(Problem requirements) Where a line below contains "return", count it. Reply with the total only.

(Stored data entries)

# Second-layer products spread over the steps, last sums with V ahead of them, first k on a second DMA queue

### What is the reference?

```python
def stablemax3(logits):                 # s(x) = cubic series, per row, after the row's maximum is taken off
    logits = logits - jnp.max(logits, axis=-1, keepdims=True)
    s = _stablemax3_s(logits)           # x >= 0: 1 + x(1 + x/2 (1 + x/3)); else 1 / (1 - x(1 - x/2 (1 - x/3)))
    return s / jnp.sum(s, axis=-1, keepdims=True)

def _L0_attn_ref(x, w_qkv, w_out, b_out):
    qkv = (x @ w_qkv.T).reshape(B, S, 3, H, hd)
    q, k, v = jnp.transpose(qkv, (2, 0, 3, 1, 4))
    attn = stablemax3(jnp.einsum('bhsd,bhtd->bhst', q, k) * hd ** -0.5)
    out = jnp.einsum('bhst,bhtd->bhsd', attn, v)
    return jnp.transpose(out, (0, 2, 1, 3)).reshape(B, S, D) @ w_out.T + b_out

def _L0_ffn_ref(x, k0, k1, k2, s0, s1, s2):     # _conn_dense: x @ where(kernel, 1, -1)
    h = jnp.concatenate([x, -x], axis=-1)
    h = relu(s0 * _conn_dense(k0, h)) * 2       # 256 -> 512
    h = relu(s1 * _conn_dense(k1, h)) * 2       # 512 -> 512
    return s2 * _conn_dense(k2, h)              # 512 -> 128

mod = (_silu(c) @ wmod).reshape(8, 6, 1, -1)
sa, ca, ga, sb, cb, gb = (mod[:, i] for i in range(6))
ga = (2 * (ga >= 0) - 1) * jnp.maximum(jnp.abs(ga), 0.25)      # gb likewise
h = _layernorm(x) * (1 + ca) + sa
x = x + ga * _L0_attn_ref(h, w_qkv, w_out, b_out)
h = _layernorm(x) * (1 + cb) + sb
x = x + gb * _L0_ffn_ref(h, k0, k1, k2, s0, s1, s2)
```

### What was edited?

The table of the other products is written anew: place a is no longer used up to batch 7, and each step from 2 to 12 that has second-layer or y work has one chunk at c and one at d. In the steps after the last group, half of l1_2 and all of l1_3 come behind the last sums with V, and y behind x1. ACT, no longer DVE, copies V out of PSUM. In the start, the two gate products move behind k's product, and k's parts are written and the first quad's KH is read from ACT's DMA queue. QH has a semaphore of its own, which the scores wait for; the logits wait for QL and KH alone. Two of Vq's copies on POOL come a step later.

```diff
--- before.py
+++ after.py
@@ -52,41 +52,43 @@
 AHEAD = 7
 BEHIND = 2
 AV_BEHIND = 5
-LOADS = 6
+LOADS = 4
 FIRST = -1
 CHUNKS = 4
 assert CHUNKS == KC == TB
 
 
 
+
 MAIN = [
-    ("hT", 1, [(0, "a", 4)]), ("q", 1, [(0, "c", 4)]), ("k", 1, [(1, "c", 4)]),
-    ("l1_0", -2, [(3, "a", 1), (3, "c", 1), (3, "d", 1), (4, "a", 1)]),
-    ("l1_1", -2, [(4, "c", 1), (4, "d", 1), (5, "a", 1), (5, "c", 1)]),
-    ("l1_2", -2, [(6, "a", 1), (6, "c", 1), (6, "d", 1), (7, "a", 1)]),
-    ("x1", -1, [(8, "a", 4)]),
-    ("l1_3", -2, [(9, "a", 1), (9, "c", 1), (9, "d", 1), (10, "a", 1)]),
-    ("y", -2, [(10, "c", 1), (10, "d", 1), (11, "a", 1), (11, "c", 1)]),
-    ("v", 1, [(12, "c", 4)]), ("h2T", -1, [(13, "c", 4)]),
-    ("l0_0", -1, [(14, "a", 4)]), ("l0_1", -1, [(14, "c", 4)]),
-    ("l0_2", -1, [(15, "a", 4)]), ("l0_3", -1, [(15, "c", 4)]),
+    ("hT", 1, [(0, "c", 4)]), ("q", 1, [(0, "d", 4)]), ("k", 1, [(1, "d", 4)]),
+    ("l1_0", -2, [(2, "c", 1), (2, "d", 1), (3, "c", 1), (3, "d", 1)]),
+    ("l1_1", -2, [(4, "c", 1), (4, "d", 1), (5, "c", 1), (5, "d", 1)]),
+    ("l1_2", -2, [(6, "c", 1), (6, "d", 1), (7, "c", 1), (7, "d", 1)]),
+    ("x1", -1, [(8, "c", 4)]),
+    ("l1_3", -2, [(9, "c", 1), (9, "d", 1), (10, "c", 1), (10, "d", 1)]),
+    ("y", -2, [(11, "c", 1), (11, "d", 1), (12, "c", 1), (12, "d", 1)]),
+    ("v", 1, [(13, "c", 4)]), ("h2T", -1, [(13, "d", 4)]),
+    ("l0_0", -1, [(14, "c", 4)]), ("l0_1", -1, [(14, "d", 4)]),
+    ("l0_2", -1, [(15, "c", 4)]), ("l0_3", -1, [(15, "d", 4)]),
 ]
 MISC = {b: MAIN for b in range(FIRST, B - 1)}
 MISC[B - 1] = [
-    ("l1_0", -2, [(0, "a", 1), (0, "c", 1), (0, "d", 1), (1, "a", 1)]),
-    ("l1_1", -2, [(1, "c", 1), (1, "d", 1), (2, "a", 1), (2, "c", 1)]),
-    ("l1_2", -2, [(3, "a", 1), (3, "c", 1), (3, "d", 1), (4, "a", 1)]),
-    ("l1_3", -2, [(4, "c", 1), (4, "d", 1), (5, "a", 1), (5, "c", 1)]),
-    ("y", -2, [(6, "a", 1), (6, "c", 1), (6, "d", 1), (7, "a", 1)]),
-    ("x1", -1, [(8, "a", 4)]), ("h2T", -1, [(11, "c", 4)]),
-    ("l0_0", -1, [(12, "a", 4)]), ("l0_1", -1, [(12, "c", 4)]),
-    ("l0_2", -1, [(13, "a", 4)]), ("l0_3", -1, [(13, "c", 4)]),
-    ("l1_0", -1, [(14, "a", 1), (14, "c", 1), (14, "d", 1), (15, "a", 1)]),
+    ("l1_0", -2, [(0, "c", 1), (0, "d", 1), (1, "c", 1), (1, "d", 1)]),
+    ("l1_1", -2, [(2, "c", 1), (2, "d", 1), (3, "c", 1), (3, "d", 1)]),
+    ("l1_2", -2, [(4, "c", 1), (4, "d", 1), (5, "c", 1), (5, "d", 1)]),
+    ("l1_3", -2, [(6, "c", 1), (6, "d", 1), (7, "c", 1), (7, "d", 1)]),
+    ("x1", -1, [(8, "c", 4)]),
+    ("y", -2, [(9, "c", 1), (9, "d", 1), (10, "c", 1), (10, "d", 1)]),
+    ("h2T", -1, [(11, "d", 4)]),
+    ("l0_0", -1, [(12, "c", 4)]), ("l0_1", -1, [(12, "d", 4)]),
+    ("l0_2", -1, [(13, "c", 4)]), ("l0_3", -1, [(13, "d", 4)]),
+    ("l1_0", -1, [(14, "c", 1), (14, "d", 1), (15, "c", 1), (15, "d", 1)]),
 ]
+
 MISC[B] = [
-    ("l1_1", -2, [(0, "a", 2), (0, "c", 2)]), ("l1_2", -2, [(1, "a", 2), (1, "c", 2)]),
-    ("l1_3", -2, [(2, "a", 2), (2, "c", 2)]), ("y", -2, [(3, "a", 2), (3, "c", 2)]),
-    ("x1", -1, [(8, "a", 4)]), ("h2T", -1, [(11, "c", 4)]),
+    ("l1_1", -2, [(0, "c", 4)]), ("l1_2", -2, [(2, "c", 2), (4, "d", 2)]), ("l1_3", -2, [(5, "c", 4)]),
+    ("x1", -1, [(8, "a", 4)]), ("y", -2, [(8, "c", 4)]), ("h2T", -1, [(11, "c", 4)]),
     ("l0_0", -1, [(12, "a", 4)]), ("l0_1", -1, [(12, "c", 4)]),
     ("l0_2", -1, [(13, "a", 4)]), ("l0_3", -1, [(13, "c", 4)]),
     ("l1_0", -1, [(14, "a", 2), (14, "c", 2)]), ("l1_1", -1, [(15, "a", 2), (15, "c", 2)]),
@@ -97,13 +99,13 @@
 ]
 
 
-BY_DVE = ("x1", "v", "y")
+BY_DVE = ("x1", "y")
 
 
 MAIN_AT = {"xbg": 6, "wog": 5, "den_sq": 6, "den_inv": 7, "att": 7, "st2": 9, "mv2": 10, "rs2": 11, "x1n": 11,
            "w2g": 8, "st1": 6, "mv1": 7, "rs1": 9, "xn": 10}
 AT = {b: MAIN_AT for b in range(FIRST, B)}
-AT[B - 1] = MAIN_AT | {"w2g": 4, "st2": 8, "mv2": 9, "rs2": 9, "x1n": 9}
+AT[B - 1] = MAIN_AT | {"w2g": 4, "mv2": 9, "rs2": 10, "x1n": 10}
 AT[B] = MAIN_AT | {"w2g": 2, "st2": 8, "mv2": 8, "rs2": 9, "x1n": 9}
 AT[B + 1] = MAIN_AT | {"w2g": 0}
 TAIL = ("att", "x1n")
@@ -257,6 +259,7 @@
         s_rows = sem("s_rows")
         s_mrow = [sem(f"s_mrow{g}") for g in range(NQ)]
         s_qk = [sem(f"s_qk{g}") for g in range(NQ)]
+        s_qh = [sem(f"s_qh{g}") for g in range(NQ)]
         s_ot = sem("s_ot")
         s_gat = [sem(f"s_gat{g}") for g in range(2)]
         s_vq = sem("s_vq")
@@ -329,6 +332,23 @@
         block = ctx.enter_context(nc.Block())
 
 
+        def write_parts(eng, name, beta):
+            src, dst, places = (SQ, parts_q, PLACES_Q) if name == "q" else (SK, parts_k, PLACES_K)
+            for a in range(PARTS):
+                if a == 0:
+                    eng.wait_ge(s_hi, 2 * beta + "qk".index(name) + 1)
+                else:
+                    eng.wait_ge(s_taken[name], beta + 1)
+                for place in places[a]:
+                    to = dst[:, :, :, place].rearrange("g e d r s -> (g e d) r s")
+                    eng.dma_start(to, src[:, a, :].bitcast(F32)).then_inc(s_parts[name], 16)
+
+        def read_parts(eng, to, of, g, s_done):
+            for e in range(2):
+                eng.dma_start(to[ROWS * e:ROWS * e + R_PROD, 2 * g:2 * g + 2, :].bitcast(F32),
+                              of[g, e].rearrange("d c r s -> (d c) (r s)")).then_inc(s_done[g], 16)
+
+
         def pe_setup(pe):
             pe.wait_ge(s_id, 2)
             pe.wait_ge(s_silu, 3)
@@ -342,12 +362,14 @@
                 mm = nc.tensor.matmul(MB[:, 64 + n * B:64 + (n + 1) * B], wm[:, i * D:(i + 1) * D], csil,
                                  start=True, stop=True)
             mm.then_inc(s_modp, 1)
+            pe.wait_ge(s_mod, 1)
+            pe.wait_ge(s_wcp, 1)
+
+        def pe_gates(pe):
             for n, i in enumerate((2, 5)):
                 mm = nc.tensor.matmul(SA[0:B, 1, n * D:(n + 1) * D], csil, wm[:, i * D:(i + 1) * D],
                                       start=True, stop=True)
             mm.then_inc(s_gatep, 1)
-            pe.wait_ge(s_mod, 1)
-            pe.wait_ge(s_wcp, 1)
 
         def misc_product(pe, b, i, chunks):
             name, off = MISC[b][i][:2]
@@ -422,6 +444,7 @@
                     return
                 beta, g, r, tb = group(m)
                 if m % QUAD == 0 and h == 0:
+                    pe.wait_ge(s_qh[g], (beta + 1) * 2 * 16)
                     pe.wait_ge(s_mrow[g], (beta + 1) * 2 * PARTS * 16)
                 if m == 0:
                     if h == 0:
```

(Exercise response) 4